Ensaio

Coisa mais estranha, um poema enquanto lido

Encontros entre poetas e músicos contemporâneos reverberam performances, palavras e sonoridades que ampliam as possibilidades da apresentação ao vivo da criação poética

TEXTO CARLOS GOMES

01 de Dezembro de 2018

Angélica Freitas e Juliana Perdigão em performance poético-musical

Angélica Freitas e Juliana Perdigão em performance poético-musical

Foto Ricardo Moura

[conteúdo exclusivo para assinantes | ed. 216 | dezembro de 2018]

A poesia é amálgama. Da escuta, oralidade, narrativa. Dos cantos, vozes heroicas e os séculos repletos de geografias e espaços ficcionais. Do objeto, da grafia, do registro tipográfico, do vazio da página. O registro do poema no impresso molda uma visualidade, estabelece a partir do códice uma estrutura, em suma, uma outra espacialidade. Oralidade e visualidade se imbricam. Da colagem, do concreto, do eletrônico. Verbivocovisual, eis a palavra. O poema se move entre sons e visualidades. O corpo do poeta desaparece. A sua voz reaparecerá em outros cistres, trovadores, violas, violeiros, cantadores, repentistas. Como métrica, repete, entoa os séculos em estruturas que começam a moldar outras narrativas. Enquanto o corpo adormece. Uma pedra desce o morro, novamente.

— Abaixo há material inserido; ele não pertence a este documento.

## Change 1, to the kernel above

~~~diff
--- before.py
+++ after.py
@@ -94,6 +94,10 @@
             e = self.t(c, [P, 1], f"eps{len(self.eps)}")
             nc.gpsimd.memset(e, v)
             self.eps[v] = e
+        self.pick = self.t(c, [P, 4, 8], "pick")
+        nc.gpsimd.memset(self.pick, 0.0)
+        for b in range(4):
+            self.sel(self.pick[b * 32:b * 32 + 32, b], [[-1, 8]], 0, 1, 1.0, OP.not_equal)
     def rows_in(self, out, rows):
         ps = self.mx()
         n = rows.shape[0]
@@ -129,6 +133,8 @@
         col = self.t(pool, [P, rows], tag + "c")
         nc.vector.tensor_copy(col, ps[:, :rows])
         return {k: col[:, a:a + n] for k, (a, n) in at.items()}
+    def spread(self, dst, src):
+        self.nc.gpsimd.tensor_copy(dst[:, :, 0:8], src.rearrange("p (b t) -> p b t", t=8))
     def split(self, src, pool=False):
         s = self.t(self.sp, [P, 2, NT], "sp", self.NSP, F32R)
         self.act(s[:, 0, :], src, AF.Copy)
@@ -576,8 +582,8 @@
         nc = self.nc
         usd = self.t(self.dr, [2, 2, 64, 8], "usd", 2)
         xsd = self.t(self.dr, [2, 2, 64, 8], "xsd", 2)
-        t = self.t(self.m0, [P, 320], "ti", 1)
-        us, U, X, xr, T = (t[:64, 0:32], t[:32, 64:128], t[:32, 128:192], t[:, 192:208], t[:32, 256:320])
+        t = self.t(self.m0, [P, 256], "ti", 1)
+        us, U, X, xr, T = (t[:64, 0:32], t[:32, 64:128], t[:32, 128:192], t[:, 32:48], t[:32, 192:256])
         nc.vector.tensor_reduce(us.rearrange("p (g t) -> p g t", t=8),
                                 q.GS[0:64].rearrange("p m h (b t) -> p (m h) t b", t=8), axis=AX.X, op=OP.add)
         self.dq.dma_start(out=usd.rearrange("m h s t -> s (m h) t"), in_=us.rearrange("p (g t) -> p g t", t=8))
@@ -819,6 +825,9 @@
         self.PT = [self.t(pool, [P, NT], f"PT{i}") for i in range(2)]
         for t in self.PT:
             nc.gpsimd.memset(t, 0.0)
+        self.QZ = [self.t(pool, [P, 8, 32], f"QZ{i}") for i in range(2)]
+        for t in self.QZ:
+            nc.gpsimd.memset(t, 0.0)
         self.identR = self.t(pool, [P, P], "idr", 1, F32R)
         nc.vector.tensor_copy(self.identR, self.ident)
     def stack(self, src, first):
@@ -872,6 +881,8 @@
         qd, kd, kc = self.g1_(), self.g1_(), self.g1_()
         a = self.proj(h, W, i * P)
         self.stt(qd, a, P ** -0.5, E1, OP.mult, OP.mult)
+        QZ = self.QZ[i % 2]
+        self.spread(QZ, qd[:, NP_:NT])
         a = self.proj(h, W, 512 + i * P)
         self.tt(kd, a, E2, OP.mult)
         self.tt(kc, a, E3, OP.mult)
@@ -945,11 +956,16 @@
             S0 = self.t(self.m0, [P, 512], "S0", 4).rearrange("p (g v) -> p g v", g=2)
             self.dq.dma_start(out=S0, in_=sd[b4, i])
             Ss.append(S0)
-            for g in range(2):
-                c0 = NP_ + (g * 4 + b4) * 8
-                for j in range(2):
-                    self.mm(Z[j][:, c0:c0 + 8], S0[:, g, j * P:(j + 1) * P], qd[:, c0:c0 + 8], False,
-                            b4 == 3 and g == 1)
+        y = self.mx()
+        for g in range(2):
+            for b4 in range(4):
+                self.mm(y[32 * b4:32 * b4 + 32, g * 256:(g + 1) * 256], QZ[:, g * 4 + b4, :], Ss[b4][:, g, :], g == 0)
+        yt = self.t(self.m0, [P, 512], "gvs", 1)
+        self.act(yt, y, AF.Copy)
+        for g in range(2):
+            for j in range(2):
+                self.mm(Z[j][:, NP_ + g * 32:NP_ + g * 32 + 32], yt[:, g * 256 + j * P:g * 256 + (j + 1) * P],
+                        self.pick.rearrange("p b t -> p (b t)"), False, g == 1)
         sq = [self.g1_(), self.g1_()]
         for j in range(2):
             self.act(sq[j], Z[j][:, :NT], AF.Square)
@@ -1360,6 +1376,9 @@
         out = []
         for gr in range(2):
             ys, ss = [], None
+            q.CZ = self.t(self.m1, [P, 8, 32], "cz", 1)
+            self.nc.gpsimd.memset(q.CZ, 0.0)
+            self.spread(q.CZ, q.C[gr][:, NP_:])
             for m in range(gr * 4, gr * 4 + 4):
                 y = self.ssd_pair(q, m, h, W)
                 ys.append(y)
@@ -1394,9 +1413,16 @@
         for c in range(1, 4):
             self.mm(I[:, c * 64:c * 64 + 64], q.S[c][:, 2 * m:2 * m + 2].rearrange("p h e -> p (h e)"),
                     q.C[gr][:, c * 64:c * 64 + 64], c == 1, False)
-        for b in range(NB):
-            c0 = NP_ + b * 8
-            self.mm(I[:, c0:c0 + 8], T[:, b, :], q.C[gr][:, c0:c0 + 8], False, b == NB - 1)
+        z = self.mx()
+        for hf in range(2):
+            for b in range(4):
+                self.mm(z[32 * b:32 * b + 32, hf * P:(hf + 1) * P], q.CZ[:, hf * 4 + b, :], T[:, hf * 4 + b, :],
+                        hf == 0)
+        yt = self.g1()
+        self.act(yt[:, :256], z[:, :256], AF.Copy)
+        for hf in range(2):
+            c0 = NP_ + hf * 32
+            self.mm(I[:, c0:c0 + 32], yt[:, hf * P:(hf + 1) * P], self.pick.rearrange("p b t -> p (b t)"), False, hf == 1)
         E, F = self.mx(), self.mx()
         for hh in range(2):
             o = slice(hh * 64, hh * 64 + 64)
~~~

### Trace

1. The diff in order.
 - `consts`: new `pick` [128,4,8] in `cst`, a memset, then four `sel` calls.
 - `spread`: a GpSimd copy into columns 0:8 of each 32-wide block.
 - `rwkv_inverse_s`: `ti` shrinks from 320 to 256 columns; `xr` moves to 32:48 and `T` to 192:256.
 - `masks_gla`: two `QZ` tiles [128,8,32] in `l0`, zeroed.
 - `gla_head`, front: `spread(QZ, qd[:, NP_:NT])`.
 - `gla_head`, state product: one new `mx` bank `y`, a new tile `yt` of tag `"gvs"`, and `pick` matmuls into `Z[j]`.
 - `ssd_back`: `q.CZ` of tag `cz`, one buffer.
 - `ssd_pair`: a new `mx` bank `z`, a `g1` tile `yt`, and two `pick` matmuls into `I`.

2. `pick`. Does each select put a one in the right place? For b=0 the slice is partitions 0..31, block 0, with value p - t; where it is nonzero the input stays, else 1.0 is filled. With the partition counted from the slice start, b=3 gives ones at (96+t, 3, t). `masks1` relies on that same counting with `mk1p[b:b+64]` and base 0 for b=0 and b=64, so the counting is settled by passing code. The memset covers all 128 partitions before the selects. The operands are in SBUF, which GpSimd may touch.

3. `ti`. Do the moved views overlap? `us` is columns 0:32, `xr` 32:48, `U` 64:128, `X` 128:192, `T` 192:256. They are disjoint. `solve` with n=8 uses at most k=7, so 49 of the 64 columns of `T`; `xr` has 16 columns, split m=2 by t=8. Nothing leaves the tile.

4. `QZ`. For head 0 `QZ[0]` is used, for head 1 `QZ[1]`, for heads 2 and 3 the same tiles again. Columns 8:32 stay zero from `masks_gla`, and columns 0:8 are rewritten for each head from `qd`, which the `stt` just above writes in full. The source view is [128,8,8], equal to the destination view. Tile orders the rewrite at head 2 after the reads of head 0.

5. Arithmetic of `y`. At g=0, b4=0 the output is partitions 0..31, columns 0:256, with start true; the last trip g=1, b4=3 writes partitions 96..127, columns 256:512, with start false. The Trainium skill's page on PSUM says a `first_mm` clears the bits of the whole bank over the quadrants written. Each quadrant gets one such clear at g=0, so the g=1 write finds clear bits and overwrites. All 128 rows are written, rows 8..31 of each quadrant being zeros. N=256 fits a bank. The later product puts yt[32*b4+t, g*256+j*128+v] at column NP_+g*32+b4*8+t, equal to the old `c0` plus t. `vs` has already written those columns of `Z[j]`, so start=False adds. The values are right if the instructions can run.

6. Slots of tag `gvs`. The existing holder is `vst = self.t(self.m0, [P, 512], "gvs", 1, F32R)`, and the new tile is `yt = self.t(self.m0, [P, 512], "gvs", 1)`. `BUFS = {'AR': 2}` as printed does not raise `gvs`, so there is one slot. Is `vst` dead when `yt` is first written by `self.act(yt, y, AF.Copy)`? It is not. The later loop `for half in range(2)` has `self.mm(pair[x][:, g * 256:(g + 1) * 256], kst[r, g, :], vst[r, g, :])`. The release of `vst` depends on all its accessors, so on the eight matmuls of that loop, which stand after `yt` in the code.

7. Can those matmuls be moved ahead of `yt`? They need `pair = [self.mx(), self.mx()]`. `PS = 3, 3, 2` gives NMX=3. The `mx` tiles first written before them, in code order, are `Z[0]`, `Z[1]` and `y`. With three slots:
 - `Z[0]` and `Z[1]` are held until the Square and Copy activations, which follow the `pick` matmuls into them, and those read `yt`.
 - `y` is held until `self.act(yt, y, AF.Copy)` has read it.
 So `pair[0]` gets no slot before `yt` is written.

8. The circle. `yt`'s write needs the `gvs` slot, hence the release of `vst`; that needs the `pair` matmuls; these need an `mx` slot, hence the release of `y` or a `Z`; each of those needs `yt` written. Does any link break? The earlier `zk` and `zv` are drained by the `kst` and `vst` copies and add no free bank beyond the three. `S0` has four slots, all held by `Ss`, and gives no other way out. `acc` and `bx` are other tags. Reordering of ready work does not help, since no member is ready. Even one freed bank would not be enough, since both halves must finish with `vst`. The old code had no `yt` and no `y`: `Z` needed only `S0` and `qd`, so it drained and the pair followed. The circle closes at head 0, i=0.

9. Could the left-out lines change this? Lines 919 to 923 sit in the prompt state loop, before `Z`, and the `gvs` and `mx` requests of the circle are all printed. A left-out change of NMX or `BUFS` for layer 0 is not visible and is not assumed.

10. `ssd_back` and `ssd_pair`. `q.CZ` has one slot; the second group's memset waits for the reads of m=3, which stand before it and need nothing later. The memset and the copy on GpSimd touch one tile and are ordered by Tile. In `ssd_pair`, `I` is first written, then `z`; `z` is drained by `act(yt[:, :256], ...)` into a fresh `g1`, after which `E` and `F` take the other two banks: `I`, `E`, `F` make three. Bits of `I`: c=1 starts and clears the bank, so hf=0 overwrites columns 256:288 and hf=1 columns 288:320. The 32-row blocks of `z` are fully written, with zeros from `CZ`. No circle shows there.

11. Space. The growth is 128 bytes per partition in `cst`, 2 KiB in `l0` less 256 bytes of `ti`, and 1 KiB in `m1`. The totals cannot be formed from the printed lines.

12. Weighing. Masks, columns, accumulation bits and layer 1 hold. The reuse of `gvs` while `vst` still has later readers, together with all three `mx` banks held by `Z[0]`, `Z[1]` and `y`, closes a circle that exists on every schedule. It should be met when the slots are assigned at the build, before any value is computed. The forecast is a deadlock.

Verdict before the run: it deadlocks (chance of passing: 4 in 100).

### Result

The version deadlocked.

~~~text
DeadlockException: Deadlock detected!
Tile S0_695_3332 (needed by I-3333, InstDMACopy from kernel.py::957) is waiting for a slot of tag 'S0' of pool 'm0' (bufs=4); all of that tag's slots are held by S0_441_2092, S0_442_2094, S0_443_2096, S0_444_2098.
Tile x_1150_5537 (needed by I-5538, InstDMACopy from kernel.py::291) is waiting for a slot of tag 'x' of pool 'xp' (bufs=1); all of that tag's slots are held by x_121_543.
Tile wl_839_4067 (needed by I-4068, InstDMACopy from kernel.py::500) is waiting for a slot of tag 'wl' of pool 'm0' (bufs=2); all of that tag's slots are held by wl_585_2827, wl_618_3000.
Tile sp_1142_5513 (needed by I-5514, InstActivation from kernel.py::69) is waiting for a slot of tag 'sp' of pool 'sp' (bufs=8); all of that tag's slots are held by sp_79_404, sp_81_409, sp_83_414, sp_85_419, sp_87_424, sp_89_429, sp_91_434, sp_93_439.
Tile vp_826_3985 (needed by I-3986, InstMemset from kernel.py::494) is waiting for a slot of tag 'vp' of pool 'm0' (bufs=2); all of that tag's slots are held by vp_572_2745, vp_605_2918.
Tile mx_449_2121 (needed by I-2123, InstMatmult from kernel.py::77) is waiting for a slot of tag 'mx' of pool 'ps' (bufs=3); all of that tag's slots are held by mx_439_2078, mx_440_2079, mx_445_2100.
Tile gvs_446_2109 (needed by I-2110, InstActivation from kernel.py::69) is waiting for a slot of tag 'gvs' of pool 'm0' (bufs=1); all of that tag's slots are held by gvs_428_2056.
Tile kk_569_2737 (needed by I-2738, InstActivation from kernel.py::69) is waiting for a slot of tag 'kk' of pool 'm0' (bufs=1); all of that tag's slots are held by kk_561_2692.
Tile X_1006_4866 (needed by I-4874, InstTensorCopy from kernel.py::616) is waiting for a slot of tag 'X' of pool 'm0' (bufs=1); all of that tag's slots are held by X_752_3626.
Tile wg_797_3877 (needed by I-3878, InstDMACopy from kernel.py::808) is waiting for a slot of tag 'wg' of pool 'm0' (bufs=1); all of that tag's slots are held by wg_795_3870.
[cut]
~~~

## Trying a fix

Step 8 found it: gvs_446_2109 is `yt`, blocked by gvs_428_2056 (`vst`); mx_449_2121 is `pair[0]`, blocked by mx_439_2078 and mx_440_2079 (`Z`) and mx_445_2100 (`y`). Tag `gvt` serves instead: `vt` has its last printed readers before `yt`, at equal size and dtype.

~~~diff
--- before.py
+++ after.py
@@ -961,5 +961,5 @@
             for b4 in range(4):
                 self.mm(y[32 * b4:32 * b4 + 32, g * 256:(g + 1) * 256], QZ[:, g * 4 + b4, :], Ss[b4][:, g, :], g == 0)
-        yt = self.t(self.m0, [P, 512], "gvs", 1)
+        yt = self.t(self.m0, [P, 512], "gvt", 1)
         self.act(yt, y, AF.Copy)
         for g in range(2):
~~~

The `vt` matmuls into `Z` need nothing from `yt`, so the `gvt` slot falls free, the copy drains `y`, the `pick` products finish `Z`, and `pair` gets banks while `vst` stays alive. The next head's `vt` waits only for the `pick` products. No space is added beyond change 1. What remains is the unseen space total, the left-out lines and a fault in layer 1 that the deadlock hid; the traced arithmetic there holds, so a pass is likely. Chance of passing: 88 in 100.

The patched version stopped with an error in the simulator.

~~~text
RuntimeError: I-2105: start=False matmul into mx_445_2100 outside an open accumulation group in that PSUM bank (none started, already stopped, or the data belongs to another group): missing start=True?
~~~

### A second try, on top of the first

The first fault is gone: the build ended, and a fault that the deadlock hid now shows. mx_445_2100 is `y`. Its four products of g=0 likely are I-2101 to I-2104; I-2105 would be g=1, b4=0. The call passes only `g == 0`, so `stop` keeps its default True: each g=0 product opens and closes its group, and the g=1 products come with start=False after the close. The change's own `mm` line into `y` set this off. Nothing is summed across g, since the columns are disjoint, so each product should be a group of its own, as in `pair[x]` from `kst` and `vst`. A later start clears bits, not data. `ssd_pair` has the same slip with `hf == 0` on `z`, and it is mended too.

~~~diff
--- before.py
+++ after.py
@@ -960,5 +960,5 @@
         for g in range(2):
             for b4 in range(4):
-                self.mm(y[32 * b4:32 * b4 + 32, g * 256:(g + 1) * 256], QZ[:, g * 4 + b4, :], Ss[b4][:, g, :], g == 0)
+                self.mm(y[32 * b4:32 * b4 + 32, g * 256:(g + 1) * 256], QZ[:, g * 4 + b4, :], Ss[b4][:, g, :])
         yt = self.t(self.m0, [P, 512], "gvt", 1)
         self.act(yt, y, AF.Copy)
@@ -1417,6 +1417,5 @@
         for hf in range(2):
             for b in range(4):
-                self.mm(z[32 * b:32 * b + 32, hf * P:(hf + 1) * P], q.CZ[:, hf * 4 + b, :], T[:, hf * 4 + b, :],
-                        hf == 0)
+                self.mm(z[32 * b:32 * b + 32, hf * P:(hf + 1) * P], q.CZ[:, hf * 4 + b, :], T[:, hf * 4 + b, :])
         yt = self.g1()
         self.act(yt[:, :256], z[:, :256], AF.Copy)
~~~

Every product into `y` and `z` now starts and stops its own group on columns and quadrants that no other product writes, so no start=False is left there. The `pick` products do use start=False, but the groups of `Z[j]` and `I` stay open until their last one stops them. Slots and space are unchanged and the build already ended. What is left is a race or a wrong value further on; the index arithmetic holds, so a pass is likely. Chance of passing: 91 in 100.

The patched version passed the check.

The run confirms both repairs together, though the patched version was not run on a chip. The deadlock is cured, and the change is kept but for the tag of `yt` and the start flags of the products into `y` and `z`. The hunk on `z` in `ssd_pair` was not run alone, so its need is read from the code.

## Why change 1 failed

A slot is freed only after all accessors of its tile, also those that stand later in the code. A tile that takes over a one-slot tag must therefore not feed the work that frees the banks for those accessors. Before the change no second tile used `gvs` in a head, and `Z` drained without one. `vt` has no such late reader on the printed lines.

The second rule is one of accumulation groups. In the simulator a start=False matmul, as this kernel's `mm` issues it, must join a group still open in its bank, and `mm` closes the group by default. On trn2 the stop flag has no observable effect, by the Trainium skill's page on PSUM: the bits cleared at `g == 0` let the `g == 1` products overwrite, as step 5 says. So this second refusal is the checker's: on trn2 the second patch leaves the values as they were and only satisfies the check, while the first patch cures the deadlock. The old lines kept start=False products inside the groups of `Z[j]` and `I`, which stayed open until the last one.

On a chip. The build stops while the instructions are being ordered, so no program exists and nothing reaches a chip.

No Brasil, a canção popular vai se configurando de modo que os compositores de canções, ou mesmo somente os letristas, desenvolvem maneiras de fazer da palavra cantada – expressão usada por Caetano Veloso – a sua matéria-prima. Seu chão. Terreno esse repleto de poema e prosa. No entanto, essa prosódia criou um modo MPB, uma referência que em muitos casos acabou limitando a percepção, ou mesmo a potência de outros modos de entonar a palavra. O padrão estético – profundo, vigoroso, rigorosamente inventivo – revelado pelo canto de João Gilberto abriu uma fenda no modo de cantar “poesias”. (Em algumas entrevistas, João se referiu a letras de música como poesias. A poesia da canção, muitas vezes como sinônimo de a letra da canção.) O que criou uma série de imitações, de reverberações de padrões, de modos bossa nova e, posteriormente, MPB de cantar.

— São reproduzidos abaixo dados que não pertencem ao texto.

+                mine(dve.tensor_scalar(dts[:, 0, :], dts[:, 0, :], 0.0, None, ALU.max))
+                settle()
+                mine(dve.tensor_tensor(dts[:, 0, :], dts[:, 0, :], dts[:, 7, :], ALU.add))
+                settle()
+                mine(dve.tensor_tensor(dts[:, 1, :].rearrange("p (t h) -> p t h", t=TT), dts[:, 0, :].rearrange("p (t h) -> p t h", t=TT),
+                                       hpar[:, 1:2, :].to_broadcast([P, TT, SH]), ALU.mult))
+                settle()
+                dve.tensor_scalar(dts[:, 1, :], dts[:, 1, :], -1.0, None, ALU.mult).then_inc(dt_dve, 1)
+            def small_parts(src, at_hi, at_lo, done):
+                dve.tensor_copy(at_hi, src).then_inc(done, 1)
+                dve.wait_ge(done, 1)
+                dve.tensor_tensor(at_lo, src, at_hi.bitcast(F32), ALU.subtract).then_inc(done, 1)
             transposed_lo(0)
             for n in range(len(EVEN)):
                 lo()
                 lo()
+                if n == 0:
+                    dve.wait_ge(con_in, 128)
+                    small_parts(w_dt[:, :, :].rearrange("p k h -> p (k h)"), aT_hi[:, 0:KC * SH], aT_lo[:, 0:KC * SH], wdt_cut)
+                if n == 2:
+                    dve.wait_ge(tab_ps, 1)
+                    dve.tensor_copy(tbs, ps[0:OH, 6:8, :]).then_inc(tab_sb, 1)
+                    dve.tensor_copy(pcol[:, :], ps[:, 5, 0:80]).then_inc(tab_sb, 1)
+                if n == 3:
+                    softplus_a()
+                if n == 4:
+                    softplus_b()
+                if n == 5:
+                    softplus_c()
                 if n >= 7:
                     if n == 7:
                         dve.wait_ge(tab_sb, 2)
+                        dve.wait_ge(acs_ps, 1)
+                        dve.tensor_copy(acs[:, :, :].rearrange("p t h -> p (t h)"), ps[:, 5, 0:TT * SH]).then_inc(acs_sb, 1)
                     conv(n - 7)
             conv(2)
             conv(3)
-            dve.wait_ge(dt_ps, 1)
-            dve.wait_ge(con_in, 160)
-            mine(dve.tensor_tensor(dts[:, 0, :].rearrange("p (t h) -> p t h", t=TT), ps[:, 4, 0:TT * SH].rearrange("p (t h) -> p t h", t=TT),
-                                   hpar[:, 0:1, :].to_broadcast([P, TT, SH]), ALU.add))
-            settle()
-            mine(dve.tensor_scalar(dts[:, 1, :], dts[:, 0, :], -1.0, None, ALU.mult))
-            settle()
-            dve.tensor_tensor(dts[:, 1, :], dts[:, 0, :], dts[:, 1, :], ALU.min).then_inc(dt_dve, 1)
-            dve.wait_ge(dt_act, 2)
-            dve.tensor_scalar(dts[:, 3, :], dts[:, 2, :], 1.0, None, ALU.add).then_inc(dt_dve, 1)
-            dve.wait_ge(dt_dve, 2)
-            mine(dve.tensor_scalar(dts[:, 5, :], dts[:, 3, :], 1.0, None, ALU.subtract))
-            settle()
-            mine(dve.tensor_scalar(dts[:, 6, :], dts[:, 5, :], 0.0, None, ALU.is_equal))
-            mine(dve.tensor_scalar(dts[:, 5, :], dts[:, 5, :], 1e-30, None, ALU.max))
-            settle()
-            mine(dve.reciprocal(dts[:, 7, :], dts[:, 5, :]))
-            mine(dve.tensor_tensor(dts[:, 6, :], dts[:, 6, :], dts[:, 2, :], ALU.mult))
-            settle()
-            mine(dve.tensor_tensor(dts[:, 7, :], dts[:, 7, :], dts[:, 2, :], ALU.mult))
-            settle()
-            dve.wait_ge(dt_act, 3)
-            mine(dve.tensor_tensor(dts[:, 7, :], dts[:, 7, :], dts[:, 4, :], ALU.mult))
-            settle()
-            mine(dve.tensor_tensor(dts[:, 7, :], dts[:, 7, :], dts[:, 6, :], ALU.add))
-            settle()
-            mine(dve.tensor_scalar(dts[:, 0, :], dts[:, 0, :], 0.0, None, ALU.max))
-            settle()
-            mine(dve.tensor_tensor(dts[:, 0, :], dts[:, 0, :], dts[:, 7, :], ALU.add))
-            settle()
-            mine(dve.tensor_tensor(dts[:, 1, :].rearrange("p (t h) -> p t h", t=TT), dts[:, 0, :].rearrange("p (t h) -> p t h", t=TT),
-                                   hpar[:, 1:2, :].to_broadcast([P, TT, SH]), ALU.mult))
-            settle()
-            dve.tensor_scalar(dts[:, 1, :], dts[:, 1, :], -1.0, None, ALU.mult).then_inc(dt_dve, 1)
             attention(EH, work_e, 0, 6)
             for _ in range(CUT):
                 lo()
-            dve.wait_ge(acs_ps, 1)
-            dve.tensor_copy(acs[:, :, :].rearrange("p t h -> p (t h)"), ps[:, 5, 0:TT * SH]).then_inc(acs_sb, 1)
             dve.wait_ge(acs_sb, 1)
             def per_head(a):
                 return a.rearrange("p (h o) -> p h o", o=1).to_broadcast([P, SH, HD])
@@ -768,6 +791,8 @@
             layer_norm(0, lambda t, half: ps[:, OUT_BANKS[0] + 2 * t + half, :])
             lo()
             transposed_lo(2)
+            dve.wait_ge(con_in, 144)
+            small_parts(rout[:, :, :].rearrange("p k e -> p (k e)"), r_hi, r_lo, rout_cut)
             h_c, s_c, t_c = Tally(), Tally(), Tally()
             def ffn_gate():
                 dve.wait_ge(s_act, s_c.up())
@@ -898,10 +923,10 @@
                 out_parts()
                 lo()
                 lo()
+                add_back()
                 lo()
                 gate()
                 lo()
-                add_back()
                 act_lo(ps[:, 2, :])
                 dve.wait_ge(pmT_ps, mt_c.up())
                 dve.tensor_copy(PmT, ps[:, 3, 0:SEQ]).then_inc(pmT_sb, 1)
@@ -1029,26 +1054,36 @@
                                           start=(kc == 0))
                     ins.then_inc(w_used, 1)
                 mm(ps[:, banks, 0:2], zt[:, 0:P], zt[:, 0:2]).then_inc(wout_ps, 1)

Com sorte, essa fenda foi se alargando e pudemos ver/ouvir invenção em cantos tão díspares quanto os presentes na prosódia do funk, do sertanejo, do rap, entre a fala mais ríspida e a entonação melódica, do brega, dos cantos de matriz africana, como os presentes nos grupos Metá Metá e Bongar, ou na experiência de Juçara Marçal com Cadu Tenório no álbum Anganga (quintavant/qtv, 2015), ao reinterpretar vissungos (cantos de trabalho) e cantos do Congado Mineiro.

Ainda há outro movimento da entonação, vinda da experiência mais investigativa-poética do grupo Rumo, e de artistas como Itamar Assumpção e Arrigo Barnabé. Falar é cantar. De outro ponto, a voz de Milton Nascimento, a de Naná Vasconcelos, enquanto voz-corpo, é um modo de falar o canto, expandir a palavra enquanto texto – texto poético, de sentido múltiplo. Falar é cantar, vocalizar é cantar, grunhir, gemer também são formas de cantar. O corpo fala e canta.